### What to work on
Pull each line with the string "down" from the entries.

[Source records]
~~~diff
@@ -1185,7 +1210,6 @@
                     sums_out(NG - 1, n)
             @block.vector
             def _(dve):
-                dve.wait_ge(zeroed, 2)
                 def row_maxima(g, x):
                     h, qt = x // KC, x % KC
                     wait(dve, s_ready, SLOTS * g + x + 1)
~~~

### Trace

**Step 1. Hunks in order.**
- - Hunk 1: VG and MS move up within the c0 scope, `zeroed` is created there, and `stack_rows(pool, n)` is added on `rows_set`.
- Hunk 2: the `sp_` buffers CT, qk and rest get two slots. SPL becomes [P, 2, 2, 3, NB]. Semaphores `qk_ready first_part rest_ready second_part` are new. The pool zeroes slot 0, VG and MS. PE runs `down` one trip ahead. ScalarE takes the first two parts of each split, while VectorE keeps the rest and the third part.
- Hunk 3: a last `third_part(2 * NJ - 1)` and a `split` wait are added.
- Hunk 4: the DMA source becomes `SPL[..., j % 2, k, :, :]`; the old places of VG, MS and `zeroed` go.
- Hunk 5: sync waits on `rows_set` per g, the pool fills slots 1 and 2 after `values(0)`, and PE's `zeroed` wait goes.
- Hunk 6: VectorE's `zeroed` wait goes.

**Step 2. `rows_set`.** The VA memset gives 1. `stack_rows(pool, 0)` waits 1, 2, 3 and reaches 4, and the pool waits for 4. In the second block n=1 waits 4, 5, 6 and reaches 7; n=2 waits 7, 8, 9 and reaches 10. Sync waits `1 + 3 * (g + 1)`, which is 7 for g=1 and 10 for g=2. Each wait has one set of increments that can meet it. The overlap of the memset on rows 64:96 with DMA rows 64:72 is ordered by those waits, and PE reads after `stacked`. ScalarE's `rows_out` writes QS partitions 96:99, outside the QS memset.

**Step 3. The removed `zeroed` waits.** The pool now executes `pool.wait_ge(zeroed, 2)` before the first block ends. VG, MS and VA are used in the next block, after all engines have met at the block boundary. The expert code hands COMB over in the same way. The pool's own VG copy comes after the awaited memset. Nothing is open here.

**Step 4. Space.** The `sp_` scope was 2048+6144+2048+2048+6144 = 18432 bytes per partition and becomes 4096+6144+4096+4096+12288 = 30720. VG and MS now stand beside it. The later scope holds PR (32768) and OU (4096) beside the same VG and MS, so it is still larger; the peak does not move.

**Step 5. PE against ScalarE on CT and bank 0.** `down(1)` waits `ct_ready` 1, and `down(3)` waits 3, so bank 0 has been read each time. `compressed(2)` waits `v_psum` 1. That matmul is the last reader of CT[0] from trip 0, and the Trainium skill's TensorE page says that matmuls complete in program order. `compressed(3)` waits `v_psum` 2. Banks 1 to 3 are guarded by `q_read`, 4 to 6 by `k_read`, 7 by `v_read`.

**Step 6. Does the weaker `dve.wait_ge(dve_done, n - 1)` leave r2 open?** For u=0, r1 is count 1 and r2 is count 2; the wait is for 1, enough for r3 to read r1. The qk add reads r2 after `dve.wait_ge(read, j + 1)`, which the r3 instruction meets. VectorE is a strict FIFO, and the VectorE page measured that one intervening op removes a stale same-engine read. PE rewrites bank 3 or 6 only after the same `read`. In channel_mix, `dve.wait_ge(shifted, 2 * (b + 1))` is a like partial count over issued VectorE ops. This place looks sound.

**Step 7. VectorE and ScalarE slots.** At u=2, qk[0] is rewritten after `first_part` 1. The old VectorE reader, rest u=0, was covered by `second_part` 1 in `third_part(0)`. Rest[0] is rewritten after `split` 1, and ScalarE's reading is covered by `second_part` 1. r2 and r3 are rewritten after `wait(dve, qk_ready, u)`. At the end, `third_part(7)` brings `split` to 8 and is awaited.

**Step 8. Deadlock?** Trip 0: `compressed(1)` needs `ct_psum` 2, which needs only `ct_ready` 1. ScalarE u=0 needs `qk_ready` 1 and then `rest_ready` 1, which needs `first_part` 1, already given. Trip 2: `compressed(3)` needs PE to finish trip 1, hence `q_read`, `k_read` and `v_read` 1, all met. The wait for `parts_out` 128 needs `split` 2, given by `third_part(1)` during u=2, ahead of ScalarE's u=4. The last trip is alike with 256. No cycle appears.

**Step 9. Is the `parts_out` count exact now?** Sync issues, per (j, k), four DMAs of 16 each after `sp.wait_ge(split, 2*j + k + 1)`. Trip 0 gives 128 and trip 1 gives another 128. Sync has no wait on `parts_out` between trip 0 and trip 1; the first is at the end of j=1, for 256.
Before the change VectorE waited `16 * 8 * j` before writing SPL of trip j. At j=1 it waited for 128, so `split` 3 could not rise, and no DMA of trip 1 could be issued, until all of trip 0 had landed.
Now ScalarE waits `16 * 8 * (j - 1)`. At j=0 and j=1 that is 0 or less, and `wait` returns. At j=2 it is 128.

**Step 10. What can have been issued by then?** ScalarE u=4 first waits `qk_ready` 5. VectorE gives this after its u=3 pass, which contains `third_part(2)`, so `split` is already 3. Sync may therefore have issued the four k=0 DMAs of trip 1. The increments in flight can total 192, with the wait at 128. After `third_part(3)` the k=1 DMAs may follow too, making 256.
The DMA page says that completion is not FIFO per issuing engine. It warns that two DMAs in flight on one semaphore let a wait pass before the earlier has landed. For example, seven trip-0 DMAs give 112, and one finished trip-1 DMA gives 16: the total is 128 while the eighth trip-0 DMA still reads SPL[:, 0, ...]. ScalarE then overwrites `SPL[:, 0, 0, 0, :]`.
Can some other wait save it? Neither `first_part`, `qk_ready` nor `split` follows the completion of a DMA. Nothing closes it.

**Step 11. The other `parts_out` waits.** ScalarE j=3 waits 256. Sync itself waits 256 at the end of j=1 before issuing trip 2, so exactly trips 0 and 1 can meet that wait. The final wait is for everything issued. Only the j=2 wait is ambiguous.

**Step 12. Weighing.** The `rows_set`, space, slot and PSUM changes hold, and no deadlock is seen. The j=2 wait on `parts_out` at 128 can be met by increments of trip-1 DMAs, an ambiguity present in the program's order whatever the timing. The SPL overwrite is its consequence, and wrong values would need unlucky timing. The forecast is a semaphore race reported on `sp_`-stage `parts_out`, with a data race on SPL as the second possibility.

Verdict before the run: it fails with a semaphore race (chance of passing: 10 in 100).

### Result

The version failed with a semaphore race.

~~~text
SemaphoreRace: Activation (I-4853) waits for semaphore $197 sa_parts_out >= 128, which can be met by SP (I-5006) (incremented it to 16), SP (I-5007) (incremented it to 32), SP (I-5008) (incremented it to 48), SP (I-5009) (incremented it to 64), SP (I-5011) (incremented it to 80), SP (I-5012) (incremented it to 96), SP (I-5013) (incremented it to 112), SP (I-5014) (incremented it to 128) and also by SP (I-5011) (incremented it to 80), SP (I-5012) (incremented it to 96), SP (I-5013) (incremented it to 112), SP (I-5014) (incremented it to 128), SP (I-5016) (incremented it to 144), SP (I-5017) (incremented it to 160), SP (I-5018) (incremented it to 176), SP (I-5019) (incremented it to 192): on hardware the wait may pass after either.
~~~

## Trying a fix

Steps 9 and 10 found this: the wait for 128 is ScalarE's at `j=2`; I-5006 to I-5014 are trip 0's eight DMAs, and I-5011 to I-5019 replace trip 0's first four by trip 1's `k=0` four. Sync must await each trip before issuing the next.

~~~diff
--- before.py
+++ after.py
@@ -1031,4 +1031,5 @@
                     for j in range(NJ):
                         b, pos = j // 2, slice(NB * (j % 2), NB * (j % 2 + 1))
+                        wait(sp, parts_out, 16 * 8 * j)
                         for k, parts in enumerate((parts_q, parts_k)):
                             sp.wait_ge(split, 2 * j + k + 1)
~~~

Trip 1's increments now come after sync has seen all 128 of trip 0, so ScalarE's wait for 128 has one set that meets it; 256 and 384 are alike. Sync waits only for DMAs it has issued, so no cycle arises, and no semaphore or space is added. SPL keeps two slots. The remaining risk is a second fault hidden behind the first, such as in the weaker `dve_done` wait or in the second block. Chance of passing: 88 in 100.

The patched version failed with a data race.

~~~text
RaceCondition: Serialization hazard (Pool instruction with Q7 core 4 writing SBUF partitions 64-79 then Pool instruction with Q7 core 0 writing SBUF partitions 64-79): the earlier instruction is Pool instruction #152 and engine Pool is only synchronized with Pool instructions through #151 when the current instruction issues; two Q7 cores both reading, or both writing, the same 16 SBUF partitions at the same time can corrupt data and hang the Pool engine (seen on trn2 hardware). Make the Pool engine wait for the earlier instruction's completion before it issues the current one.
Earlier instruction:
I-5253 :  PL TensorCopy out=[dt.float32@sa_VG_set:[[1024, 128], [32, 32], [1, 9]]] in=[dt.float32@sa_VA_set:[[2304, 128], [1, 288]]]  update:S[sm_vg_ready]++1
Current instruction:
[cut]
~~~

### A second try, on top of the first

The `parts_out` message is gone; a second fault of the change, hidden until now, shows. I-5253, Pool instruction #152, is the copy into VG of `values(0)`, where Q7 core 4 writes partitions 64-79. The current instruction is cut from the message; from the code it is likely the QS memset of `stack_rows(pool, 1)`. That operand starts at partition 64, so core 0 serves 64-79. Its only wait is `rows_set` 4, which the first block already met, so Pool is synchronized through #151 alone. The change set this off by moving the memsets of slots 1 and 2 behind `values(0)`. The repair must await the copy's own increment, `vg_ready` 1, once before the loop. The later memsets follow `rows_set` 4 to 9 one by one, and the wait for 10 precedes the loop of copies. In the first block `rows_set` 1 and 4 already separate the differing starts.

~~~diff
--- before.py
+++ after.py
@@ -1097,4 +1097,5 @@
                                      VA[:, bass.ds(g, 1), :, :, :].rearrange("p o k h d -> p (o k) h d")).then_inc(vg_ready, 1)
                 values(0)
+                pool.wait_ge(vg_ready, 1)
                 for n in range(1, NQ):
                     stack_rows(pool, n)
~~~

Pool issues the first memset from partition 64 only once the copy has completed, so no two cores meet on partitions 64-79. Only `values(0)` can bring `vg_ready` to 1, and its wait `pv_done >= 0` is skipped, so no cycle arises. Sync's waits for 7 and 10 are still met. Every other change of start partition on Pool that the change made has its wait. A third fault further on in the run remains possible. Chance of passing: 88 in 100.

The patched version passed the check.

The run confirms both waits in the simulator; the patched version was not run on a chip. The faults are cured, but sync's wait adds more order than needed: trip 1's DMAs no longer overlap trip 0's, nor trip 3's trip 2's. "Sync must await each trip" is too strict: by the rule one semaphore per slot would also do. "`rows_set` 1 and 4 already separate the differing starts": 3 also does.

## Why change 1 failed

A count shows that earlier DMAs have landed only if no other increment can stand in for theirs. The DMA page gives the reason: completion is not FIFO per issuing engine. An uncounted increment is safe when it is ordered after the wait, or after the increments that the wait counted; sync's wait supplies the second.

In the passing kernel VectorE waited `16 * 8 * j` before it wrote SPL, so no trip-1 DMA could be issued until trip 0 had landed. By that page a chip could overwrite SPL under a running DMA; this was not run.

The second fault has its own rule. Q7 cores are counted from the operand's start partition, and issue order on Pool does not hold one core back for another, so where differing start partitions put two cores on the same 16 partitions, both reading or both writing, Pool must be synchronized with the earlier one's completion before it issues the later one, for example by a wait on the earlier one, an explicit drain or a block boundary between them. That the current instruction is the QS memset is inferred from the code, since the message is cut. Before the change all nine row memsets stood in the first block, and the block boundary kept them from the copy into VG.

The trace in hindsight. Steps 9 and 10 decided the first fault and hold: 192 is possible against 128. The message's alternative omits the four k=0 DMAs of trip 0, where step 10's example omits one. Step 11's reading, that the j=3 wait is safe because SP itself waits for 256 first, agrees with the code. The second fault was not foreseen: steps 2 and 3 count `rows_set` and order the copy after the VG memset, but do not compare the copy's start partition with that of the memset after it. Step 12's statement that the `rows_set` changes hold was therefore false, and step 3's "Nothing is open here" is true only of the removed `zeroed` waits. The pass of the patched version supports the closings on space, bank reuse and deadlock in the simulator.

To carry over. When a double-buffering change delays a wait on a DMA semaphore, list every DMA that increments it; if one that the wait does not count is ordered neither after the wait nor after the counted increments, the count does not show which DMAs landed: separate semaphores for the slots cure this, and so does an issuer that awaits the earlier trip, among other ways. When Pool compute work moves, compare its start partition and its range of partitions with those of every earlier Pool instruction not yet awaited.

### Response to the exercise
- Hunk 2: the `sp_` buffers CT, qk and rest get two slots. SPL becomes [P, 2, 2, 3, NB]. Semaphores `qk_ready first_part rest_ready second_part` are new. The pool zeroes slot 0, VG and MS. PE runs `down` one trip ahead. ScalarE takes the first two parts of each split, while VectorE keeps the rest and the third part.
**Step 5. PE against ScalarE on CT and bank 0.** `down(1)` waits `ct_ready` 1, and `down(3)` waits 3, so bank 0 has been read each time. `compressed(2)` waits `v_psum` 1. That matmul is the last reader of CT[0] from trip 0, and the Trainium skill's TensorE page says that matmuls complete in program order. `compressed(3)` waits `v_psum` 2. Banks 1 to 3 are guarded by `q_read`, 4 to 6 by `k_read`, 7 by `v_read`.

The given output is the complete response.